**DATA SHOWN:**
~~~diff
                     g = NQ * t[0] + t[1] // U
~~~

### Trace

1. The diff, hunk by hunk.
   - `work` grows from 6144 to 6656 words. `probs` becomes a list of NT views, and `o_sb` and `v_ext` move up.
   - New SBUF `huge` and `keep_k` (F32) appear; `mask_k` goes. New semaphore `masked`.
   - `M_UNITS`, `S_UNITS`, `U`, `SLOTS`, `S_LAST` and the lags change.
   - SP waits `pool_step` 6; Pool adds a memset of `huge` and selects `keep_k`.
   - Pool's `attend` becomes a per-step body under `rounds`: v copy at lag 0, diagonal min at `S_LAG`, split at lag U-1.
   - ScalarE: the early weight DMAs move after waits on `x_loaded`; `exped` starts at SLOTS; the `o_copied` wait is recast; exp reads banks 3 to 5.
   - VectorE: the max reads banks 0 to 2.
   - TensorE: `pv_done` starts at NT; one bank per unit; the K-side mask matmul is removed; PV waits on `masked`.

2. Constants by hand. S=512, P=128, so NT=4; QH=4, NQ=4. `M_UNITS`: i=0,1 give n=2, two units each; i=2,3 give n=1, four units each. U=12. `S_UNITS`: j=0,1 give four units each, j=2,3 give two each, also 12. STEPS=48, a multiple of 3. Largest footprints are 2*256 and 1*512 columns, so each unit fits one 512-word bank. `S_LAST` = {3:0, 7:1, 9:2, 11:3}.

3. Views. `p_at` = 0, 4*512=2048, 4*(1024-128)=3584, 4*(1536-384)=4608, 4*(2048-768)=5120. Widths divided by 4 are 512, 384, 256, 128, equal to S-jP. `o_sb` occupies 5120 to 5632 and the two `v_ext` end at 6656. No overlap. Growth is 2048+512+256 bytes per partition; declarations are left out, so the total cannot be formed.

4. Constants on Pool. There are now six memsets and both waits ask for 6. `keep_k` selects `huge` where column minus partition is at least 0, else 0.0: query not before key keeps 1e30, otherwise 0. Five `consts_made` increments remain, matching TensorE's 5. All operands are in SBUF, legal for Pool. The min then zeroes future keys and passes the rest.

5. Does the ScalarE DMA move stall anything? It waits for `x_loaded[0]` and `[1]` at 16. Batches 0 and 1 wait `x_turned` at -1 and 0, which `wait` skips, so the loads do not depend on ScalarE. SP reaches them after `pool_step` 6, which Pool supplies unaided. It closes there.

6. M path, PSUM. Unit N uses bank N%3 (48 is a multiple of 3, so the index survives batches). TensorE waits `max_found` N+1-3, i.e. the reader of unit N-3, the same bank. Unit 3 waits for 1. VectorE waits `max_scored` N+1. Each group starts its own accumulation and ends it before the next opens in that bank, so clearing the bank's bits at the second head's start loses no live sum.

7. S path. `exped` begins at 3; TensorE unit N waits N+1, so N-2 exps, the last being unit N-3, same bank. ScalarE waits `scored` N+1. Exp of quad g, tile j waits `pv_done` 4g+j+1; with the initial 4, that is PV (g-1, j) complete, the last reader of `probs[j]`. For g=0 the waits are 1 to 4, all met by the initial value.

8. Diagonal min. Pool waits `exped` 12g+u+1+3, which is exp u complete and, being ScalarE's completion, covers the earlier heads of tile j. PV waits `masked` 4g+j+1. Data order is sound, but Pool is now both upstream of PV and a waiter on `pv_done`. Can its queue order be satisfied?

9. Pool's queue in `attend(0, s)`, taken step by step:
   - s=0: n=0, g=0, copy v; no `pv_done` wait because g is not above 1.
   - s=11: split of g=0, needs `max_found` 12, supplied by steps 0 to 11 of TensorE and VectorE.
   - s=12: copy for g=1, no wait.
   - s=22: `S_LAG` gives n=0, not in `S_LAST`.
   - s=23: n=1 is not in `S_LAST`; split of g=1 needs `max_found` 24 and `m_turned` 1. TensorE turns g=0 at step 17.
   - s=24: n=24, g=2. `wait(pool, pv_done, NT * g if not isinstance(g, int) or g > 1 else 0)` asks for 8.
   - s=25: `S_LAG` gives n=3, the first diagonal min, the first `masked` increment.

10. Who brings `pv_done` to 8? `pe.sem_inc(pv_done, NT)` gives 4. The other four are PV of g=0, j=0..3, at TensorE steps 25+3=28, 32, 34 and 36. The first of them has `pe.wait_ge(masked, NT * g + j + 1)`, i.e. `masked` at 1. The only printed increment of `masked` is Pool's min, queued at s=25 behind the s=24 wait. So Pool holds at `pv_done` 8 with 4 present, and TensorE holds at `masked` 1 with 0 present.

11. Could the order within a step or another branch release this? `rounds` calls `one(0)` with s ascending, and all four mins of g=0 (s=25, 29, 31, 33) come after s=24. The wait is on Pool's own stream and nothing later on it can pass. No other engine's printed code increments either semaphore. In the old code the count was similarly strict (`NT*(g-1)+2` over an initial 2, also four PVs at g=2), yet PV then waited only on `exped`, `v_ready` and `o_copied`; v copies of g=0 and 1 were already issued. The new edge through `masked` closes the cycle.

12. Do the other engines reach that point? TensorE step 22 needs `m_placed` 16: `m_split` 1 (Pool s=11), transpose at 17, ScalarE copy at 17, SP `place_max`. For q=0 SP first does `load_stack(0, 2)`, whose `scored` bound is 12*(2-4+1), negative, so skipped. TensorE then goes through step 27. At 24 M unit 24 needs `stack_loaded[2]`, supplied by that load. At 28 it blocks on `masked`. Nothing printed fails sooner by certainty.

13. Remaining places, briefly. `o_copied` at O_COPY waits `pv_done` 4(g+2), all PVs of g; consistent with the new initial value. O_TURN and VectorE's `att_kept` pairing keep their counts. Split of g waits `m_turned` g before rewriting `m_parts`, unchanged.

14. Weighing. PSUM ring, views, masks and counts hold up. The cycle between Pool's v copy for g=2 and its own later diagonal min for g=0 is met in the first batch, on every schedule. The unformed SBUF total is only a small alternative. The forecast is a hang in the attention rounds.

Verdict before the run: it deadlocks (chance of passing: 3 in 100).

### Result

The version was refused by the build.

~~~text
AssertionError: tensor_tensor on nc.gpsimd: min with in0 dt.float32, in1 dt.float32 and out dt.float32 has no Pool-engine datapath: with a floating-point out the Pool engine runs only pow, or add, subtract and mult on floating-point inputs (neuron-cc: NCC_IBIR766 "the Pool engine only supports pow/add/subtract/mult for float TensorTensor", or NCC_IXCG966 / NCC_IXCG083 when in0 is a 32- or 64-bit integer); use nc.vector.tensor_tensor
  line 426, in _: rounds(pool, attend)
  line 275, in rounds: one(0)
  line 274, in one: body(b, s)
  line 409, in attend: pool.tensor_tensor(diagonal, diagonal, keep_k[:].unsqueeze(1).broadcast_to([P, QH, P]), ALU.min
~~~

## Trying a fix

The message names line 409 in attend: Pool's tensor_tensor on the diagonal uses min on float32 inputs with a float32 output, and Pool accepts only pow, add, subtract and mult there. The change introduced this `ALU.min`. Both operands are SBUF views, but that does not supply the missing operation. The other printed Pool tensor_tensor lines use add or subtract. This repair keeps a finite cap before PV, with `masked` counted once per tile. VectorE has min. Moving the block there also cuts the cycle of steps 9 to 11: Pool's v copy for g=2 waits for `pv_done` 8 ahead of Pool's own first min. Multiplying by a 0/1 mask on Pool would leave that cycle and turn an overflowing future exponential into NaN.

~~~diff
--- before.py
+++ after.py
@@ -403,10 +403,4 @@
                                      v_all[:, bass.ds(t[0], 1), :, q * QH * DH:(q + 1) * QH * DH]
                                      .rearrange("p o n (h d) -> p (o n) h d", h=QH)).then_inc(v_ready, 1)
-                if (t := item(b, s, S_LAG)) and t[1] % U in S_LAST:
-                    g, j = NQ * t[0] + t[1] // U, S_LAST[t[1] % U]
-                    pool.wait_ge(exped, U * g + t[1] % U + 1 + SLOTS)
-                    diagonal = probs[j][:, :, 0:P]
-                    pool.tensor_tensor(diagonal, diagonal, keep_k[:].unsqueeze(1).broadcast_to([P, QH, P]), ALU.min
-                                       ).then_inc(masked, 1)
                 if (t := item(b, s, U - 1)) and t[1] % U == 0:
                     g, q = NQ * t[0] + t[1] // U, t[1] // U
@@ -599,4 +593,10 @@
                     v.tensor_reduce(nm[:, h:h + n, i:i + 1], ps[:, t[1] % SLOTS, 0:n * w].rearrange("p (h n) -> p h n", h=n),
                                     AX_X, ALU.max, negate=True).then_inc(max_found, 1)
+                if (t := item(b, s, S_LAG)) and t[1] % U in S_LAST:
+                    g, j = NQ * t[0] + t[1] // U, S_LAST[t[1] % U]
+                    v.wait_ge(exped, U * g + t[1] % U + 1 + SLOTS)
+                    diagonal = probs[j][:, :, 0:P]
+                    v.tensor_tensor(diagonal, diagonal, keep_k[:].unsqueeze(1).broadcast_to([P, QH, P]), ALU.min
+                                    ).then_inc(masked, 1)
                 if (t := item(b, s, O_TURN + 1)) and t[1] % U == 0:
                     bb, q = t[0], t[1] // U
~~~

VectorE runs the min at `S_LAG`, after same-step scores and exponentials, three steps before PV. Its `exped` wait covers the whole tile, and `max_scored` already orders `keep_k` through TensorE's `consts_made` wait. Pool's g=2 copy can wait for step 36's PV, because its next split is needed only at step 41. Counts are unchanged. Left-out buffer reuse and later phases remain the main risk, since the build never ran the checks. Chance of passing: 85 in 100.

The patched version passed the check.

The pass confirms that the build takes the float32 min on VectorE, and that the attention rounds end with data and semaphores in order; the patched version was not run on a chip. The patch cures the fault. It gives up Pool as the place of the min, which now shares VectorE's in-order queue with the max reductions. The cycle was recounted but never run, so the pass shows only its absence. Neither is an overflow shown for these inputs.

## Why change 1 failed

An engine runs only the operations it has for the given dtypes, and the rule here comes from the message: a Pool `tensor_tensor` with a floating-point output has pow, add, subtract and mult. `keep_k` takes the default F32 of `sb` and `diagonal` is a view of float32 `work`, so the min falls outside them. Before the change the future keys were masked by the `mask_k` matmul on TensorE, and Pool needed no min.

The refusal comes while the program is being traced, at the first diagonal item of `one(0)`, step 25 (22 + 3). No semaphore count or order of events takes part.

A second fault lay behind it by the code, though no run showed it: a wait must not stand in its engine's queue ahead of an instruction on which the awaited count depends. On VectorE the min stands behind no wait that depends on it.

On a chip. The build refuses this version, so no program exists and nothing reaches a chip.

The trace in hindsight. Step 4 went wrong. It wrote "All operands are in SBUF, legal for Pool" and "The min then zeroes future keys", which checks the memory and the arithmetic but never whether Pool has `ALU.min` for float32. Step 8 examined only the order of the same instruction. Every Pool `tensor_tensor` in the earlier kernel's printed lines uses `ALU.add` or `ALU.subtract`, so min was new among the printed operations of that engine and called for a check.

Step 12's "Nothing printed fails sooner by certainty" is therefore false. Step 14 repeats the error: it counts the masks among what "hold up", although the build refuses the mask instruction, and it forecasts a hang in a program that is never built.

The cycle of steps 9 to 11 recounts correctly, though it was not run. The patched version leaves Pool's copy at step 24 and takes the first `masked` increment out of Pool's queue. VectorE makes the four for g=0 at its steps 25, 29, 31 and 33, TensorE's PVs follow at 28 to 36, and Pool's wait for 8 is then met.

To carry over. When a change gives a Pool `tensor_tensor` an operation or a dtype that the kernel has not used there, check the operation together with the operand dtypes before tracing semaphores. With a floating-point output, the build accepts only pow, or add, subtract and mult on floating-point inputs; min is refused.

**ACTIVITY:**
Start at the first line of the material. Reproduce every line exactly, ending with the line that holds "- VectorE: the max reads banks 0 to 2.".

**SOLVED PROBLEM:**
~~~diff
                     g = NQ * t[0] + t[1] // U
~~~

### Trace

1. The diff, hunk by hunk.
   - `work` grows from 6144 to 6656 words. `probs` becomes a list of NT views, and `o_sb` and `v_ext` move up.
   - New SBUF `huge` and `keep_k` (F32) appear; `mask_k` goes. New semaphore `masked`.
   - `M_UNITS`, `S_UNITS`, `U`, `SLOTS`, `S_LAST` and the lags change.
   - SP waits `pool_step` 6; Pool adds a memset of `huge` and selects `keep_k`.
   - Pool's `attend` becomes a per-step body under `rounds`: v copy at lag 0, diagonal min at `S_LAG`, split at lag U-1.
   - ScalarE: the early weight DMAs move after waits on `x_loaded`; `exped` starts at SLOTS; the `o_copied` wait is recast; exp reads banks 3 to 5.
   - VectorE: the max reads banks 0 to 2.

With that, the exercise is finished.